TASK ITEM
Copy every line that holds the string "writes" from the data below.

DATASET CONTENT
··········
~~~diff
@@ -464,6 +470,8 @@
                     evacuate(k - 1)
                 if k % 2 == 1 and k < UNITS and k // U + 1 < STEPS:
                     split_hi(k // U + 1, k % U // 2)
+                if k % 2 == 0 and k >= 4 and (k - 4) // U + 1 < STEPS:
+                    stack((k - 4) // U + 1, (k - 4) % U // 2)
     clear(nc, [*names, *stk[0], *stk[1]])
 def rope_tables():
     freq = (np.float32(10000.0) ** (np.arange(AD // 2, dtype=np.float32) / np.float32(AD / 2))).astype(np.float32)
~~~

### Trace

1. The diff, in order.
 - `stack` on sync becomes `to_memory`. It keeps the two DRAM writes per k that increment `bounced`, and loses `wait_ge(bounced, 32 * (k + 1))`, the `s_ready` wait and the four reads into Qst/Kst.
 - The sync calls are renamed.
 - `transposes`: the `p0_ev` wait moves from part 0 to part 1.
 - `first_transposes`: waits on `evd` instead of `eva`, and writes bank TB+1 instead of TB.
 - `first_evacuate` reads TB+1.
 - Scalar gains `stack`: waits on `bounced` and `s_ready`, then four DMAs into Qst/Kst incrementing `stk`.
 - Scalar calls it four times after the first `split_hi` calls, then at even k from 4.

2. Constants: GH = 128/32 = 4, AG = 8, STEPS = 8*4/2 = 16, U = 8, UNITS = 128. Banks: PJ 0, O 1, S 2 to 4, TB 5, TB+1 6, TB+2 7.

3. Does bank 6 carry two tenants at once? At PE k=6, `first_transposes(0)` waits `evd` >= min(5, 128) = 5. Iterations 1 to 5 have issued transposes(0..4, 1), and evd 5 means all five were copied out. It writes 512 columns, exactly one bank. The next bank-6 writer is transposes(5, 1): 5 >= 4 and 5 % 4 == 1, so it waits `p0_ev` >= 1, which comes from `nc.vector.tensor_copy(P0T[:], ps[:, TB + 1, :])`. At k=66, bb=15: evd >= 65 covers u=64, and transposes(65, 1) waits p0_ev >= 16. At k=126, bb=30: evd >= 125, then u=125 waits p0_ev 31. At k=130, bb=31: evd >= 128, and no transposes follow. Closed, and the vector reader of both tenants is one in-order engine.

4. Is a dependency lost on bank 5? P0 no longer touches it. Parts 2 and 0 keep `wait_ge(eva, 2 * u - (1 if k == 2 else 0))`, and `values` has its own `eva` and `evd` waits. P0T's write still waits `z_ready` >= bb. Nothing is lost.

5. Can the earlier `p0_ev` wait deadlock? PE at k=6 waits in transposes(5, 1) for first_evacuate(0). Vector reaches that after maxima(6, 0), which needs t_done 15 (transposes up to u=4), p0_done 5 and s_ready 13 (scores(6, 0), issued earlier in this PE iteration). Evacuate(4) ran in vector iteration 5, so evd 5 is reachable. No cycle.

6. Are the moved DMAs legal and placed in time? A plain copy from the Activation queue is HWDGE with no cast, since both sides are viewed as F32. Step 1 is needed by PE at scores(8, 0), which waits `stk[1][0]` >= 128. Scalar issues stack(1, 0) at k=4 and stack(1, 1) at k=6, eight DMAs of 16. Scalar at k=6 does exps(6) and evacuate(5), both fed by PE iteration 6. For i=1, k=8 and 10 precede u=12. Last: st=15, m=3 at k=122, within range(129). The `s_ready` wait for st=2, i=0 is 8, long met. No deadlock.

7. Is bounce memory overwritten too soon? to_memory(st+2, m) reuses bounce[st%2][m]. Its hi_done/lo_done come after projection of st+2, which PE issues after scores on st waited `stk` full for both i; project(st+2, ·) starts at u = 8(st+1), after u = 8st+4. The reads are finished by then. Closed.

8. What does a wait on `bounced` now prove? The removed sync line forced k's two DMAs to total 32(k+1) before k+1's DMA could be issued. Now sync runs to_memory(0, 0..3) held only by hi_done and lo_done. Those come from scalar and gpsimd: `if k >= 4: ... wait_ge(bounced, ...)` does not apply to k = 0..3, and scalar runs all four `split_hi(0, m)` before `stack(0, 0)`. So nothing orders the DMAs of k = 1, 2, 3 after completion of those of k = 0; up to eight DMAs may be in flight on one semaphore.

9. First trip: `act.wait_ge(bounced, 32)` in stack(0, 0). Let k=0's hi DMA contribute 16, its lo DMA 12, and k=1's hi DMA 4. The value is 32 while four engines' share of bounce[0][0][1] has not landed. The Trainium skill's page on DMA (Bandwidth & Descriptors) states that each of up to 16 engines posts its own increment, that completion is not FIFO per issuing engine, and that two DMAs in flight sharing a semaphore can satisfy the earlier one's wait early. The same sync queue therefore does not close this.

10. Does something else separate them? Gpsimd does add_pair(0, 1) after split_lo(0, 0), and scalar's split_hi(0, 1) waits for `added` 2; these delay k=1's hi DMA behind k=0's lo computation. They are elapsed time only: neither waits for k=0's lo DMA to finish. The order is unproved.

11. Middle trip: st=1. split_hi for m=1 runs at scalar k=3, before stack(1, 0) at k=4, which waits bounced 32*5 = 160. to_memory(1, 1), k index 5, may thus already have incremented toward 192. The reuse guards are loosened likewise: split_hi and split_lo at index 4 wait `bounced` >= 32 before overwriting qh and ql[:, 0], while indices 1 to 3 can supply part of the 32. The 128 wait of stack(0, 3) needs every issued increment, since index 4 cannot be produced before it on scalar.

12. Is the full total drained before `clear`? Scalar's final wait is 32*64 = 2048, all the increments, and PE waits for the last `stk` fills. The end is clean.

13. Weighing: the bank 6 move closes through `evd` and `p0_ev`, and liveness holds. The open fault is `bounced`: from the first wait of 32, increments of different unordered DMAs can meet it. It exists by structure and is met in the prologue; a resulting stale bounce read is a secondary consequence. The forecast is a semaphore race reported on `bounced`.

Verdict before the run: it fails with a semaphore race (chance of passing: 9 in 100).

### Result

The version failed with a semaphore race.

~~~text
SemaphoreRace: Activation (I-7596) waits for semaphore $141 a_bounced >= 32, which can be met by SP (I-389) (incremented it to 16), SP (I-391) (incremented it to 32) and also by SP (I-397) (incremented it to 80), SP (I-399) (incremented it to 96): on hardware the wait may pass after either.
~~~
··········
EXERCISE SOLUTION
 - `stack` on sync becomes `to_memory`. It keeps the two DRAM writes per k that increment `bounced`, and loses `wait_ge(bounced, 32 * (k + 1))`, the `s_ready` wait and the four reads into Qst/Kst.
 - `first_transposes`: waits on `evd` instead of `eva`, and writes bank TB+1 instead of TB.
3. Does bank 6 carry two tenants at once? At PE k=6, `first_transposes(0)` waits `evd` >= min(5, 128) = 5. Iterations 1 to 5 have issued transposes(0..4, 1), and evd 5 means all five were copied out. It writes 512 columns, exactly one bank. The next bank-6 writer is transposes(5, 1): 5 >= 4 and 5 % 4 == 1, so it waits `p0_ev` >= 1, which comes from `nc.vector.tensor_copy(P0T[:], ps[:, TB + 1, :])`. At k=66, bb=15: evd >= 65 covers u=64, and transposes(65, 1) waits p0_ev >= 16. At k=126, bb=30: evd >= 125, then u=125 waits p0_ev 31. At k=130, bb=31: evd >= 128, and no transposes follow. Closed, and the vector reader of both tenants is one in-order engine.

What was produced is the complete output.